Non ho mai sentito nulla del genere, ma non mi risulta difficile capirne i meccanismi.
<<Quindi, vediamo se ho capito bene: loro hanno deciso, per evitare di dare spiegazioni ad amici e parenti sul perché il caro figlioletto non frequenti più la prestigiosa facoltà di medicina, che io posso uscire dal posto in cui loro stessi mi hanno rinchiuso e nel quale non hanno mai pensato di mettere piede?>>
Ritorno a sedermi sulla sedia dinanzi alla scrivania.
<<Emir ci tengono a te e al tuo futuro, non potrebbe essere diversamente e lo sai!>>
<<Ah, no che non lo so. L'unica cosa che so per certo è che tengono molto a loro stessi e alla loro posizione in società ed il figlio tossicodipendente che smette di studiare è l'equivalente reale di uno dei loro peggiori incubi. >>
<<Le condizioni vuoi sentirle oppure no?>> la dottoressa ha capito di dover tagliare corto che tanto la storia dei genitori premurosi con me non attacca.
<<Diavolo si! Accetterei di tutto pur di uscire da qui!>>
Improvvisamente è come se tutto il nero intorno a me fosse diventato un po' meno nero, qualcosa simile ad un grigio, qualcosa simile a dei colori da troppo tempo assenti nella mia vita. La libertà.

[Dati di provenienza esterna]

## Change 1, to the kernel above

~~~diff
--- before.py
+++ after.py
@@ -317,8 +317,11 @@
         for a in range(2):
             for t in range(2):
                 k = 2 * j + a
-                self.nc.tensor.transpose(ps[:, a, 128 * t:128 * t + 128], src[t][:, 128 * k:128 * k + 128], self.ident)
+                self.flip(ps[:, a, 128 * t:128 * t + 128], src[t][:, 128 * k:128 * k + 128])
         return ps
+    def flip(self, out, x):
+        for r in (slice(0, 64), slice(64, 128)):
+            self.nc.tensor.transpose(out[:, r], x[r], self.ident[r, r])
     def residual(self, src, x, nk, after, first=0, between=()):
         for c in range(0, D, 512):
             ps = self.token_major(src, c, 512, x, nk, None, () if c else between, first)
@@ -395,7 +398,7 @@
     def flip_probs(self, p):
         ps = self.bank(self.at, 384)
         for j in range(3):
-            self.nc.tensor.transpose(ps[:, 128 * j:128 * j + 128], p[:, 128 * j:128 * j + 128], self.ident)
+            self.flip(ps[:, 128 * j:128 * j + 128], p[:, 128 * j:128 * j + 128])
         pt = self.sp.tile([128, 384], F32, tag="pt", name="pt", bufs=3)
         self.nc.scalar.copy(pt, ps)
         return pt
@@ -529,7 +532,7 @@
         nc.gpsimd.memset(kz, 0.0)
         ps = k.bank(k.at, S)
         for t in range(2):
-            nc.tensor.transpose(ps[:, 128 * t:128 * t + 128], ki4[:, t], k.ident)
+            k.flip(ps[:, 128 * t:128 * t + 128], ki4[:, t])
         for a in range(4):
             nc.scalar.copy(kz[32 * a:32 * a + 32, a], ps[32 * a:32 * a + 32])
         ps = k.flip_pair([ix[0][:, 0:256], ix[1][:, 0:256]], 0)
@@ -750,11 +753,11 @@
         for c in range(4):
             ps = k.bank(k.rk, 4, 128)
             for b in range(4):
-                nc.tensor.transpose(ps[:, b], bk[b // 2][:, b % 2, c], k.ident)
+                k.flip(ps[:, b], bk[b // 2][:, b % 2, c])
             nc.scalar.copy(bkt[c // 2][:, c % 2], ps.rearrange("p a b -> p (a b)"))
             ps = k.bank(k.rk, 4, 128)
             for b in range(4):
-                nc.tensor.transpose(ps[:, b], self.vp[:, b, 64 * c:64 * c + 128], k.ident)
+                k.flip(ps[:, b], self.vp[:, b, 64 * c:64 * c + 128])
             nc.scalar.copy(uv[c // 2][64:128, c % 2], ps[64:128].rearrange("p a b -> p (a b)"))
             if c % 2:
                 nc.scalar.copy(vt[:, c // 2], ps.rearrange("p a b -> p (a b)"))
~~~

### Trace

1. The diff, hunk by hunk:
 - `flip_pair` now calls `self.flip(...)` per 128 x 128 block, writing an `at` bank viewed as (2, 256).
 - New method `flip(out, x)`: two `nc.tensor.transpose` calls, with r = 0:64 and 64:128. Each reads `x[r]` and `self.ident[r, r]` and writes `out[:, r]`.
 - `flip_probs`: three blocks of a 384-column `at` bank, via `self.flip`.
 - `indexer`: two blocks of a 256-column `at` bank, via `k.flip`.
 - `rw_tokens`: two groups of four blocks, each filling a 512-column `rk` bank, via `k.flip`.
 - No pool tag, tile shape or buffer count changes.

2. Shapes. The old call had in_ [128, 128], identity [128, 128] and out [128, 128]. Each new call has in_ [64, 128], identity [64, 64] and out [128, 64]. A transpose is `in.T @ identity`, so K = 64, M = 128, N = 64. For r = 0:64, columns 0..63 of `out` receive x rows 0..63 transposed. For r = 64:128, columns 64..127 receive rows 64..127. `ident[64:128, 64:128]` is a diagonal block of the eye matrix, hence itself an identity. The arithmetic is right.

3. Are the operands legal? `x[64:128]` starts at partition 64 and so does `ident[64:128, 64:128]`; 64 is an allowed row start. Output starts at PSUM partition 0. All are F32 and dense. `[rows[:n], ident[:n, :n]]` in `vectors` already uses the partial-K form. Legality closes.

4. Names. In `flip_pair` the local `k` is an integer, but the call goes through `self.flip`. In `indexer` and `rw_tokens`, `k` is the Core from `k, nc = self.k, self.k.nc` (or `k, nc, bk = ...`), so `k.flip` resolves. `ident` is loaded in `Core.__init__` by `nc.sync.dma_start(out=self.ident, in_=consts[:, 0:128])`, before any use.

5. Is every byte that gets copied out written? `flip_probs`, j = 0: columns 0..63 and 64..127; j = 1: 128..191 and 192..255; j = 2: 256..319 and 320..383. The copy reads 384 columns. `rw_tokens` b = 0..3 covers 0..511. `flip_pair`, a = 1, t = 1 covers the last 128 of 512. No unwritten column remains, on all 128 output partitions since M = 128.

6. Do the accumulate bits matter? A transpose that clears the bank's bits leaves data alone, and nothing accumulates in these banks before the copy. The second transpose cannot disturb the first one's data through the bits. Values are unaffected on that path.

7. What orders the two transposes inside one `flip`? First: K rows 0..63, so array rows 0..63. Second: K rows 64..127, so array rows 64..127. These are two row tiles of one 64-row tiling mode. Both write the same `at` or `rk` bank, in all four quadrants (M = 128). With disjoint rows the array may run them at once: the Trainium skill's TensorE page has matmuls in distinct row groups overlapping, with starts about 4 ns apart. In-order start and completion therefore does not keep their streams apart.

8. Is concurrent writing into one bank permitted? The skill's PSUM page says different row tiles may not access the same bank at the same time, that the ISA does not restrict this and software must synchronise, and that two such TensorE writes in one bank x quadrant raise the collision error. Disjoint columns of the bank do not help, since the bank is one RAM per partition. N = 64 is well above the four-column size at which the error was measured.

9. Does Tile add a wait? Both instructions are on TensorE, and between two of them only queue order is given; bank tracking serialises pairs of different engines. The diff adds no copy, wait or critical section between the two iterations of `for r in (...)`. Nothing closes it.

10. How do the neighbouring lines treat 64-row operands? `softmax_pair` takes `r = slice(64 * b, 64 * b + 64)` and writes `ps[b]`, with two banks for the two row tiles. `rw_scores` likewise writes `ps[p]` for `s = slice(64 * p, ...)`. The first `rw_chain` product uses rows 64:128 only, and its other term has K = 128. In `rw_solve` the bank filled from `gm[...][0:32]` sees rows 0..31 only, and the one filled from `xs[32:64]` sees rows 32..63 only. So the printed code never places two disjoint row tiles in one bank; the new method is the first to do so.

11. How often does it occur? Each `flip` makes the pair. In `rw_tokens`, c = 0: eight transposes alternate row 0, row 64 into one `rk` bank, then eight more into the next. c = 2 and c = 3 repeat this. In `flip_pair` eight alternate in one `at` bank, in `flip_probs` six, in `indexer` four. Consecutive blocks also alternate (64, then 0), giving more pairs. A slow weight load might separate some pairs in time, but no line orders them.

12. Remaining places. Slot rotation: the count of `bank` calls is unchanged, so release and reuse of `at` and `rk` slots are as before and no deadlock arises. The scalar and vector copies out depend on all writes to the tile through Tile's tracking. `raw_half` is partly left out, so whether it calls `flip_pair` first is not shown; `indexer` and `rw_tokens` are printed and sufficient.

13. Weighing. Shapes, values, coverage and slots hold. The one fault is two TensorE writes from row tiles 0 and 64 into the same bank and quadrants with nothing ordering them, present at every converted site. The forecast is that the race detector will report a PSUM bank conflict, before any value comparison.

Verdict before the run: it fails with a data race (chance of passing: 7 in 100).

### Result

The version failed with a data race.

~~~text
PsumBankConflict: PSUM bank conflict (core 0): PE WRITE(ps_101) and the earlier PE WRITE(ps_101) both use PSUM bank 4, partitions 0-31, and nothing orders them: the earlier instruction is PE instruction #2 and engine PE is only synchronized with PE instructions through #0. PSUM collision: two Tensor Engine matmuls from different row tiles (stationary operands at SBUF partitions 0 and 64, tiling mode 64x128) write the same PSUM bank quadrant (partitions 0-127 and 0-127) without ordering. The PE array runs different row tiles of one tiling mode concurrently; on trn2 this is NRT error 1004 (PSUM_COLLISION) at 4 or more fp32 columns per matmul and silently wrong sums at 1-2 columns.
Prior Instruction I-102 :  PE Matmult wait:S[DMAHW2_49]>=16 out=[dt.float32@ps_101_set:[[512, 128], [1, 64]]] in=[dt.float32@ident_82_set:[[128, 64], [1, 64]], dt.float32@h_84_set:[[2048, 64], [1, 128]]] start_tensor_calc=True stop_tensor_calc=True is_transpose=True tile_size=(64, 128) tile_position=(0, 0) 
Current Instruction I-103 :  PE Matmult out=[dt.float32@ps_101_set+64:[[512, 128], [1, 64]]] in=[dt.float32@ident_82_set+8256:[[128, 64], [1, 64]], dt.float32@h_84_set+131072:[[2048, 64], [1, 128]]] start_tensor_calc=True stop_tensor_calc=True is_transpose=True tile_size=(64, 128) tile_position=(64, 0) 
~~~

<<Bene, allora: uscirai di qui al mattino per andare esclusivamente al campus, seguirai tutti i corsi, al termine di ognuno di essi ti aspetterò nel mio ufficio per un controllo veloce, potrai pranzare alla mensa, ma non fuori dal campus e potrai frequentare una delle biblioteche dopo aver chiesto a me il consenso e, al termine di tutte le lezioni, farai ritorno qui e ti dedicherai alle mansioni che normalmente ti competono e...>>
Non finisco di ascoltare l'elenco dei devo e dei non devo, che accetto senza pensarci su più di tanto.
Qualsiasi richiesta vale la mia seppur parziale libertà.